We came into a PPP model and got an inbound show there where we had 200 stakeholders together, inbound and local suppliers. All this needs to be done much more. It’s just not one, it doesn’t need to end one. We need to do many more roadshows outside to showcase India. We should be showcasing weddings outside, conferencing how it can happen in India. So, all these things need to be done and we as the association and ministry should be working together towards it.

I think all these things will make a lot of difference and impact. And of course, I always say that associations need to be regularly involved with the ministry, which it is, but we need to work more aggressively to see that it happens.”

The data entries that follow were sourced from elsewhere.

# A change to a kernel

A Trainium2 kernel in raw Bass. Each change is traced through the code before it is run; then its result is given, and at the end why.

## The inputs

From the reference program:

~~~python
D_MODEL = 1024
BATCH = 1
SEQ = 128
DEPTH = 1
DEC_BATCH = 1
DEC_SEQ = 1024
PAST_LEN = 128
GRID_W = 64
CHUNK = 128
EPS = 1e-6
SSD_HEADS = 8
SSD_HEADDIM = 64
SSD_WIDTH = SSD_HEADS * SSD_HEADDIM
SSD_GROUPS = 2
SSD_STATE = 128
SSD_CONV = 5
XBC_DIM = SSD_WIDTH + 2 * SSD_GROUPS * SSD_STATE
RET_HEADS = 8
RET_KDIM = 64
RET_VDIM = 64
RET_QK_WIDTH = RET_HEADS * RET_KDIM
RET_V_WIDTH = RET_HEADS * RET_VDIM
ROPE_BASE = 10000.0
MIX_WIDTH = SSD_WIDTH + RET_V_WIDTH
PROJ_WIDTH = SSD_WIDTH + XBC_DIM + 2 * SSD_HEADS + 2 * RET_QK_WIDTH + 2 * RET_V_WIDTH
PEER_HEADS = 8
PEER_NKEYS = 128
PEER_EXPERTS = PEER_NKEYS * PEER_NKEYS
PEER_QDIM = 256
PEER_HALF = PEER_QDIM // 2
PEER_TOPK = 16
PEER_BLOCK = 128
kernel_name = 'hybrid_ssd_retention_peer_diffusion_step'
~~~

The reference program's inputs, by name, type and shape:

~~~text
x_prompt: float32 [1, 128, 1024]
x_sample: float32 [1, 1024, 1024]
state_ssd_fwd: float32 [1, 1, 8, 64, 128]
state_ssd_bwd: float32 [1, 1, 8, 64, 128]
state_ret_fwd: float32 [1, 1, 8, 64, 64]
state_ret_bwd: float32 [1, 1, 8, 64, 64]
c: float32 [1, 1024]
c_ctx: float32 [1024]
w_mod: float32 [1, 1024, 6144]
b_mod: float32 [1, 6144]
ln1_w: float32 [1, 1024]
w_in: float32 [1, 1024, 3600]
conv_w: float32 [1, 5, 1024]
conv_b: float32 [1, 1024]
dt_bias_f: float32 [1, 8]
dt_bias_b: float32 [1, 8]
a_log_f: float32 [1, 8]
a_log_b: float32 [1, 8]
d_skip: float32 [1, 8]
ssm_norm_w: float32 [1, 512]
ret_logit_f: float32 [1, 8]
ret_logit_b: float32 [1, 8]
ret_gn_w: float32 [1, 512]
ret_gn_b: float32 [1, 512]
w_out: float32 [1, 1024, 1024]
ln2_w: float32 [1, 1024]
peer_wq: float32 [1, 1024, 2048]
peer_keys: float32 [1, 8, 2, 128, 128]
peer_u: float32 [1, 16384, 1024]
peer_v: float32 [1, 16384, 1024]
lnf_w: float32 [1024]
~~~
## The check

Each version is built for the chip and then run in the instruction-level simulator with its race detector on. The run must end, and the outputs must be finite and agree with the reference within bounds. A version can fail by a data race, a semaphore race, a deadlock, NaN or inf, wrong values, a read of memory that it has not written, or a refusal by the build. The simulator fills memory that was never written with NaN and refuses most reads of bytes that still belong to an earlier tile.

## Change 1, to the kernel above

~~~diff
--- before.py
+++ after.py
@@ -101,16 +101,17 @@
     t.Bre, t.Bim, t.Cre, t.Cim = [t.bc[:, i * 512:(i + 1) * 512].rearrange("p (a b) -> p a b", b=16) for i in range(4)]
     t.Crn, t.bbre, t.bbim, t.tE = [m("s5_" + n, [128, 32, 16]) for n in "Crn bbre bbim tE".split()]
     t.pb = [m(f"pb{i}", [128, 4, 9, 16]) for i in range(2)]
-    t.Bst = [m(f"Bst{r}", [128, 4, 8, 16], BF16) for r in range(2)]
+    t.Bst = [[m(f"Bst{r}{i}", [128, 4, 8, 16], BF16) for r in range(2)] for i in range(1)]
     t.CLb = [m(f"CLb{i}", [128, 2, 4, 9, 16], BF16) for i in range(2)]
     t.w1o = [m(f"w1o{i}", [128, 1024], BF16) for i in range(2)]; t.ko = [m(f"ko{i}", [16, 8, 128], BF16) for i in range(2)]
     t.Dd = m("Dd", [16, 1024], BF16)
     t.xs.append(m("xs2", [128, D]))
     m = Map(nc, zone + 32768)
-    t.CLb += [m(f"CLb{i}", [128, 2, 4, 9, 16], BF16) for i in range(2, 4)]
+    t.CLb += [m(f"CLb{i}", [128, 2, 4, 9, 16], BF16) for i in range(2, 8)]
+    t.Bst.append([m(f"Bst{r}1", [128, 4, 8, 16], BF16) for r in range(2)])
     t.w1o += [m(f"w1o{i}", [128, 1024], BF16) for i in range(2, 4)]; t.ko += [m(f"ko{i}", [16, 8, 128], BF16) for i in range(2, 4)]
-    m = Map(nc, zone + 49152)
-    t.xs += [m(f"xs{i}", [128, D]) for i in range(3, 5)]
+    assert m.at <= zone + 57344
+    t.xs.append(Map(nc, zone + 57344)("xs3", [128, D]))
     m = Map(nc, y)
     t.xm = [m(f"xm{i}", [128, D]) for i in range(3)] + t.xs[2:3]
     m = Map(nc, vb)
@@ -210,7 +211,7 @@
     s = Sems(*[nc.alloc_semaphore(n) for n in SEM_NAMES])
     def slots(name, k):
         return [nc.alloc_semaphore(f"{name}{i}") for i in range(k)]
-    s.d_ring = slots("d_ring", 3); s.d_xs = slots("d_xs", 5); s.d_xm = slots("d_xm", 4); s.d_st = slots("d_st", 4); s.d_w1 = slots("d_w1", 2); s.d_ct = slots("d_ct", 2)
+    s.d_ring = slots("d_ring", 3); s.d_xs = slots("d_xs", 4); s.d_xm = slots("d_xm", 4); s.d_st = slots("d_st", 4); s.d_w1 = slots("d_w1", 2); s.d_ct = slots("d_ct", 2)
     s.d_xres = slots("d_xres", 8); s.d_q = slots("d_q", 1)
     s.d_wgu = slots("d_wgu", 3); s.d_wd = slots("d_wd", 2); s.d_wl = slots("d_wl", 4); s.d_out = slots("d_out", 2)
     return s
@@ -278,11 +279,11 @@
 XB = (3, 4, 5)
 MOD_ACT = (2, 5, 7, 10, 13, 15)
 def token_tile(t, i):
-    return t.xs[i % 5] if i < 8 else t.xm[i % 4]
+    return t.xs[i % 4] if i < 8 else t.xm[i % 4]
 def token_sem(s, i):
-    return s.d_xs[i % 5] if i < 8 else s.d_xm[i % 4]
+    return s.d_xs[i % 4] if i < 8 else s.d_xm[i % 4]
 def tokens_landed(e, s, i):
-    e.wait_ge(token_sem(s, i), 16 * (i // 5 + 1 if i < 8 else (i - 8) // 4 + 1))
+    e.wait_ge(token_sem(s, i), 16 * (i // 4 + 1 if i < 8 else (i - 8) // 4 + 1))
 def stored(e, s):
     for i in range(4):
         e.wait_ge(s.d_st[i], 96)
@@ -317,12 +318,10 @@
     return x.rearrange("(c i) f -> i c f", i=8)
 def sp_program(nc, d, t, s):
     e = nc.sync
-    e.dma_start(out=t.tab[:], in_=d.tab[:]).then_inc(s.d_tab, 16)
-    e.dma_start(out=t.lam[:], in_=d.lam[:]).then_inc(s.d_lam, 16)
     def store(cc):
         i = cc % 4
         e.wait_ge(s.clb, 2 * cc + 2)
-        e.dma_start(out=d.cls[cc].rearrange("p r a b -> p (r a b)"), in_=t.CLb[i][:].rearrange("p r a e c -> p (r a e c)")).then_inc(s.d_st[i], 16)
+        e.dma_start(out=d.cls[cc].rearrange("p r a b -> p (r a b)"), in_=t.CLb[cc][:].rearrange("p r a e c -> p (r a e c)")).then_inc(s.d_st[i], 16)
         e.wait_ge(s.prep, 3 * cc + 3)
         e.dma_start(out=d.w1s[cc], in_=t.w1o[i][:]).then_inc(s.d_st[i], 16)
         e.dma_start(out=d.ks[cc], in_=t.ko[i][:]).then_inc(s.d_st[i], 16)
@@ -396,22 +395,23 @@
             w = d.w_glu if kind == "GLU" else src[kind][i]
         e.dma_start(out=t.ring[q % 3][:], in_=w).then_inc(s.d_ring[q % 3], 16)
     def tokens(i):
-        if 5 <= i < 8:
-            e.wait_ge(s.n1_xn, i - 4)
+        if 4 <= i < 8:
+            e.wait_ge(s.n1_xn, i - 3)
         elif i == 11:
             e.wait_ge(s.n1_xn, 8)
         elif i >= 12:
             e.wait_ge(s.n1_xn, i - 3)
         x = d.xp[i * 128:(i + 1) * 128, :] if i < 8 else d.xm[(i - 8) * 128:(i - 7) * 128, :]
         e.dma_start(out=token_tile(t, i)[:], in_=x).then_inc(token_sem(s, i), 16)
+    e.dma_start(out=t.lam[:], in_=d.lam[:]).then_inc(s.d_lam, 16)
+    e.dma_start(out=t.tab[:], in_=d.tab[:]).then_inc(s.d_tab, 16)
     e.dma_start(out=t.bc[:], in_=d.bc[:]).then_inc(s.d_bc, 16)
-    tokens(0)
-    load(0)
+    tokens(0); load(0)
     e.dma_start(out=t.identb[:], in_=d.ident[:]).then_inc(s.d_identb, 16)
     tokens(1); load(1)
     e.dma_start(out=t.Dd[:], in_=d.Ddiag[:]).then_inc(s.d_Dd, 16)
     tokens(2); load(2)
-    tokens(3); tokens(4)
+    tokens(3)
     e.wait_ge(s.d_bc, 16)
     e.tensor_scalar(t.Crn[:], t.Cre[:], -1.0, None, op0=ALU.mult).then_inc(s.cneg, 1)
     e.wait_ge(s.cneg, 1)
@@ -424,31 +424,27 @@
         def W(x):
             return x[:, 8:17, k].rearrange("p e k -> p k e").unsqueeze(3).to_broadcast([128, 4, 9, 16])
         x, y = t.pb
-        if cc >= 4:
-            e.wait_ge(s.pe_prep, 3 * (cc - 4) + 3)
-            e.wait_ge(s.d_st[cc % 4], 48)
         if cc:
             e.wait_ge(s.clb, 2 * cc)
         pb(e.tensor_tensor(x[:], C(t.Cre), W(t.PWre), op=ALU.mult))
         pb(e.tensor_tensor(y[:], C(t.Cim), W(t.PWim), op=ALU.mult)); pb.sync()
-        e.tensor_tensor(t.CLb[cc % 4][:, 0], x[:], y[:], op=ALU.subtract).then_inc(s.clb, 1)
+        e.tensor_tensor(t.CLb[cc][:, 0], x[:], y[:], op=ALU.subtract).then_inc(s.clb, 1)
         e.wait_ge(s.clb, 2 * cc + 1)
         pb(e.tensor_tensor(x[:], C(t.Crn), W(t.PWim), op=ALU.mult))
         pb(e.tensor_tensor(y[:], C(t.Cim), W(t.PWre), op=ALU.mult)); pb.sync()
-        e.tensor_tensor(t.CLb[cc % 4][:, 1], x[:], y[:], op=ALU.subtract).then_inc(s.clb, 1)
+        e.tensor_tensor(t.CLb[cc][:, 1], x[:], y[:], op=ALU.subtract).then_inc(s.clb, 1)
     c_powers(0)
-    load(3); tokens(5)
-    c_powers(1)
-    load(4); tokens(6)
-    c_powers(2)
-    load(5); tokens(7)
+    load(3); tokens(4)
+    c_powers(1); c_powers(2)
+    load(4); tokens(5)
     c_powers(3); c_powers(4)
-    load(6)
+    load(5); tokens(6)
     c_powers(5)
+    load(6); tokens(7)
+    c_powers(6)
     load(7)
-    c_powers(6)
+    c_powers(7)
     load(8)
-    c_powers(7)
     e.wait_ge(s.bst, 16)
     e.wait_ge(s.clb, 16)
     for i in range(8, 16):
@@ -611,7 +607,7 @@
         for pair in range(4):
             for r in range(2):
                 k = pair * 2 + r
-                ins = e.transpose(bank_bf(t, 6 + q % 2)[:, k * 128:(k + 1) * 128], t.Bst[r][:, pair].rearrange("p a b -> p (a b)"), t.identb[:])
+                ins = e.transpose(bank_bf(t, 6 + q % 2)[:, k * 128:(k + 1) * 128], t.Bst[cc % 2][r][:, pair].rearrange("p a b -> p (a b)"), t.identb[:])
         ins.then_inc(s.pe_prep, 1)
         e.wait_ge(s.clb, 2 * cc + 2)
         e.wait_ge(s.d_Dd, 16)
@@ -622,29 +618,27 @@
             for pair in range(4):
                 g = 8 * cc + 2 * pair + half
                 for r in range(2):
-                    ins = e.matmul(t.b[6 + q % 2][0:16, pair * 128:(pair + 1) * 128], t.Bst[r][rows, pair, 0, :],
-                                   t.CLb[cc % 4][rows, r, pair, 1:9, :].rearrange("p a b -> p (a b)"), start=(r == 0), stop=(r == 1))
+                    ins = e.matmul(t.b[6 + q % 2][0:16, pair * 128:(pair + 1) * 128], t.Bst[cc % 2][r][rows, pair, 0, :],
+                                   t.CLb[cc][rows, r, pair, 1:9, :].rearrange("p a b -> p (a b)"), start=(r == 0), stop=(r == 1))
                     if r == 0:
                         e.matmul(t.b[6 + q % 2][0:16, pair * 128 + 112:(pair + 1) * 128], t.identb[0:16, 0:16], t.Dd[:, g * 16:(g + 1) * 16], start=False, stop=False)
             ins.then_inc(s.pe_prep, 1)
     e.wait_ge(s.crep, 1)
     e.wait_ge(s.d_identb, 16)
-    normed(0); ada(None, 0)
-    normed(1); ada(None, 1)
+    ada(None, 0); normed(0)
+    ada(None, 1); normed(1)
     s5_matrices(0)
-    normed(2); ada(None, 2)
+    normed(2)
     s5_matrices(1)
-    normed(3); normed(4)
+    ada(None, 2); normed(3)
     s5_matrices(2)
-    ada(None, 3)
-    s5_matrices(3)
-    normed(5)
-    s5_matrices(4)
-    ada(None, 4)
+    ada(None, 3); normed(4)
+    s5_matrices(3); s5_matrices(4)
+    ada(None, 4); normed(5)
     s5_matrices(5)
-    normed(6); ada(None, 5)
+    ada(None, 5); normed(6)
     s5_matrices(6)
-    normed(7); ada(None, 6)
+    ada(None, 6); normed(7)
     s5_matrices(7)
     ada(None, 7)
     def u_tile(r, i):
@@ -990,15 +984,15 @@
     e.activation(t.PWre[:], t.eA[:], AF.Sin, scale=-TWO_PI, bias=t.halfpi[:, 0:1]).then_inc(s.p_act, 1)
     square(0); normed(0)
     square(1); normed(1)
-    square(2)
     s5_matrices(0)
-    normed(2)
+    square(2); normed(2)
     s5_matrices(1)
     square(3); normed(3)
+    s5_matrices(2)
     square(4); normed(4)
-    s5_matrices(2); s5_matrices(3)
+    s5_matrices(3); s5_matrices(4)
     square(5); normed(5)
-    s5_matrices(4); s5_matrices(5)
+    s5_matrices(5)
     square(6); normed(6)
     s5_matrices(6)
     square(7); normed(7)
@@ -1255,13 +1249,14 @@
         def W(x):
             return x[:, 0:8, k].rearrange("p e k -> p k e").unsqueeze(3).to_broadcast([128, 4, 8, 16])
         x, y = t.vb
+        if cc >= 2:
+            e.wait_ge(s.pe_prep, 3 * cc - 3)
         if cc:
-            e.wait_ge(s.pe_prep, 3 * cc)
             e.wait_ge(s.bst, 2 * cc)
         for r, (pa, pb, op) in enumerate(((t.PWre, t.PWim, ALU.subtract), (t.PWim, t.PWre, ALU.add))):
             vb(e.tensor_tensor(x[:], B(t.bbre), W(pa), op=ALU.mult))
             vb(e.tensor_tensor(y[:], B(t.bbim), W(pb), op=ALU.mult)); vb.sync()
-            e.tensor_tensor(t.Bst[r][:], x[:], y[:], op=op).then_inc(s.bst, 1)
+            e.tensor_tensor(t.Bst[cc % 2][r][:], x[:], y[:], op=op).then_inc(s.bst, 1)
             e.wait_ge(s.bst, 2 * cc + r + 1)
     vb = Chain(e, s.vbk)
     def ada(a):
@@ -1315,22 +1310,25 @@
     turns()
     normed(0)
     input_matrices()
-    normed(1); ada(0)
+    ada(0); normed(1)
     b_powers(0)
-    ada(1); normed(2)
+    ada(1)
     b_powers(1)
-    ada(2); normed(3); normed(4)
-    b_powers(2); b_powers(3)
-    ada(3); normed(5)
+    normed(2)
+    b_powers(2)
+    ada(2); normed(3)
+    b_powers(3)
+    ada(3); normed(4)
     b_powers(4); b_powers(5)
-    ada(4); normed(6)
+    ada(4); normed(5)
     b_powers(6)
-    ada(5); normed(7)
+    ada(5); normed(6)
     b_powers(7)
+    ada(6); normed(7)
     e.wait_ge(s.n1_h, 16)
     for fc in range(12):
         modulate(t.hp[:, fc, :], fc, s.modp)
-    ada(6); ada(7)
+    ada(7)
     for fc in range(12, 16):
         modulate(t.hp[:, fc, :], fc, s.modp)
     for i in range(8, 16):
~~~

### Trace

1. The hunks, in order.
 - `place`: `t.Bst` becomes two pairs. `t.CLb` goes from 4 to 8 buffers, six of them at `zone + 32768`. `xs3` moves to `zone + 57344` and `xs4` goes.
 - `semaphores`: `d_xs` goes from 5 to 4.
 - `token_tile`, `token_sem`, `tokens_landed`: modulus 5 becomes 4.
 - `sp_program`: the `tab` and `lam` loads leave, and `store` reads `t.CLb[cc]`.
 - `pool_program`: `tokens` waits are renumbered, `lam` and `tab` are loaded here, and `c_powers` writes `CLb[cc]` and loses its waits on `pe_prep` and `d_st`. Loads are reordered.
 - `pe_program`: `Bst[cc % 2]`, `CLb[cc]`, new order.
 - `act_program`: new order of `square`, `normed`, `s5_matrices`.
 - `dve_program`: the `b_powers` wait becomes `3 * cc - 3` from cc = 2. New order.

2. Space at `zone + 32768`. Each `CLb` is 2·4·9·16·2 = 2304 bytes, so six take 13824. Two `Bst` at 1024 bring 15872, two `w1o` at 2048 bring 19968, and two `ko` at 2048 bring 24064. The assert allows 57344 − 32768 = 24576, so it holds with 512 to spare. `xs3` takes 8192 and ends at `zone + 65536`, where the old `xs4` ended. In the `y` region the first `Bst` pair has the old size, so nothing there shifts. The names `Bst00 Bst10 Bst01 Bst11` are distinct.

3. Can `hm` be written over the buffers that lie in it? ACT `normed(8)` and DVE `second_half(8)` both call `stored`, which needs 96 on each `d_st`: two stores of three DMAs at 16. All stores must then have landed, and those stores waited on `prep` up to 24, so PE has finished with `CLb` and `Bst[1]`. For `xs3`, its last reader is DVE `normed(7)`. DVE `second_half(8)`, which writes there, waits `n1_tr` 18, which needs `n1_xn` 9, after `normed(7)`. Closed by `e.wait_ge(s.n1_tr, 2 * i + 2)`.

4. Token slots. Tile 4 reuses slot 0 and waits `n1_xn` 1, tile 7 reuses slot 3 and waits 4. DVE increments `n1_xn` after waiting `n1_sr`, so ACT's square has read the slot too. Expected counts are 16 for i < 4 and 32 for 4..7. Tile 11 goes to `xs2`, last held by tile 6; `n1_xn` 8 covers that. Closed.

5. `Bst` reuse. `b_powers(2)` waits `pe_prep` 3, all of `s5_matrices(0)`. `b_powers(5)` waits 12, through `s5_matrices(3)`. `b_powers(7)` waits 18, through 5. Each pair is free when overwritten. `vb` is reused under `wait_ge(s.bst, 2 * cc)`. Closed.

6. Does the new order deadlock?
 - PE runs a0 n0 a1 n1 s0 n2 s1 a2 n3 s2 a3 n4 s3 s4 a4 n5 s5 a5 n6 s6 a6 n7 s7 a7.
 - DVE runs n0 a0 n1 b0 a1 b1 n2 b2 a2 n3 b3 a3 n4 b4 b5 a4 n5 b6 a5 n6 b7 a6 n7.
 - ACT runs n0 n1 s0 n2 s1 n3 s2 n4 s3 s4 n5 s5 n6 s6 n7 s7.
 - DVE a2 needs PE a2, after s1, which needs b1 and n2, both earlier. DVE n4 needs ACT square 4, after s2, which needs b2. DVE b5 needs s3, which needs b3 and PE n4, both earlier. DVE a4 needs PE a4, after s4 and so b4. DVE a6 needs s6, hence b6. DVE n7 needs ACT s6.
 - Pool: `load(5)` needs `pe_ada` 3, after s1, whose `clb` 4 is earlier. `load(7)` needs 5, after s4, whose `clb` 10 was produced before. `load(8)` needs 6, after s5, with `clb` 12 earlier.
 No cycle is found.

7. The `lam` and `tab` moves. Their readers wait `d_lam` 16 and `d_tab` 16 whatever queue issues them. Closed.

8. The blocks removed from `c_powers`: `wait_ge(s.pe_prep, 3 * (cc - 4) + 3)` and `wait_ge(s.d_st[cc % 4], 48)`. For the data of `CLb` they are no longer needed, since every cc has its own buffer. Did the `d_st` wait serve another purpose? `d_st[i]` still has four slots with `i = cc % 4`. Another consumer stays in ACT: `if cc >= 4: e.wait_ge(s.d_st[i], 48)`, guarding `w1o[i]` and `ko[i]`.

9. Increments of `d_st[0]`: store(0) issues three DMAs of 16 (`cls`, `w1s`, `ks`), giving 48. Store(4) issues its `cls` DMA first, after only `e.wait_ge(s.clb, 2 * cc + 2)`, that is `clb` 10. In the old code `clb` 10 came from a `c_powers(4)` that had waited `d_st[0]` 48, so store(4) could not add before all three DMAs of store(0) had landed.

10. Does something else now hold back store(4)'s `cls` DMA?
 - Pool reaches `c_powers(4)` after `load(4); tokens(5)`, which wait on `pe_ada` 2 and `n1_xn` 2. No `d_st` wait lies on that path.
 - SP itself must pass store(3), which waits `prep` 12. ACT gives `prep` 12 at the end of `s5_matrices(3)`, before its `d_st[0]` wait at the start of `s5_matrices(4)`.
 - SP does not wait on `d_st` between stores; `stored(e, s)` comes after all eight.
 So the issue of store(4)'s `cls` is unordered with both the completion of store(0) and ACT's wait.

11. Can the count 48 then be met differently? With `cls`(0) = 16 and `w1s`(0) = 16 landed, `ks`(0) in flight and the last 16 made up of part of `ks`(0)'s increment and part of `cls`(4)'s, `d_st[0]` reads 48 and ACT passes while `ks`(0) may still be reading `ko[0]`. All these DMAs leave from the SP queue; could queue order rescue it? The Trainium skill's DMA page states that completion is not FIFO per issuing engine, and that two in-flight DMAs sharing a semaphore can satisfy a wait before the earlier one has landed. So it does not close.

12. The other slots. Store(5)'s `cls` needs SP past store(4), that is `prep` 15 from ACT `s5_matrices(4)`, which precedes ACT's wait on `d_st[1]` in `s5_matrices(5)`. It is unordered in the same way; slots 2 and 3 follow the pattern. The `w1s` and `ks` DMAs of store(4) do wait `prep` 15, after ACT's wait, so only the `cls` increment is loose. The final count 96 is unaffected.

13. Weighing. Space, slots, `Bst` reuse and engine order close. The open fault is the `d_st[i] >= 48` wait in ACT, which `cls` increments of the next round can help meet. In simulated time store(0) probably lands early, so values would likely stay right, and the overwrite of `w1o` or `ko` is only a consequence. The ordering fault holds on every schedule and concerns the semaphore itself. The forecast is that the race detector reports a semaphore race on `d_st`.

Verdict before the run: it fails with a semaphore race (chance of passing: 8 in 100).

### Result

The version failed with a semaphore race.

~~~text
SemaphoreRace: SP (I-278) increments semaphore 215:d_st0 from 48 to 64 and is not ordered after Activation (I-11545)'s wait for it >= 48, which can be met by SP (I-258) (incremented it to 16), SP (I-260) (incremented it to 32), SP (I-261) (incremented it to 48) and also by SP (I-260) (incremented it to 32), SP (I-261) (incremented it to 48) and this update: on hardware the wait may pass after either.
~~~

Ministry of Tourism in collaboration with the overseas Indian Missions participated in major international travel exhibitions like FITUR to promote the industry. And also participated as a partner country for the JATA Tourism Expo, which was held at Tokyo, in October 2023. By 2028, India’s tourism and hospitality industry is projected to generate revenue of over USD 59 billion. Additionally, Foreign Tourist Arrivals (FTAs) are anticipated to reach 30.5 million by 2028. The foreign exchange earnings in 2023 were USD 28.07 billion.

Looking Forward: Collaboration for a sustainable future
The travel and tourism sector are experiencing a robust rebound from the pandemic with international arrivals projected to reach pre-pandemic levels in 2024. This resurgence presents a crucial opportunity to address broader challenges, the report added.

While strong pent-up demand fuels the rebound 88 per cent of 2019 arrivals achieved in 2023, the T&T sector’s increasing economic impact nearly USD 9.9 trillion contribution to global GDP necessitates a focus on long-term sustainability. Collaboration is key to unlocking the potential of tourism sector as a force for good. The report calls for, stakeholders – businesses within and outside the sector, employees, governments, NGOs and international organizations all must work together to achieve environmental stewardship, socioeconomic progress, global connectivity and technological innovation.

Key Action Areas:
• Sustainability: Prioritizing nature conservation and responsible tourism practices.
• Inclusivity: Empowering local communities through tourism development.
• Openness: Promoting travel facilitation and reducing barriers.
• Technology: Ensuring responsible and safe adoption of technology in tourism.

By prioritising collaboration and focusing on these key areas the tourism sector can move beyond recovery and become a true driver of positive global change.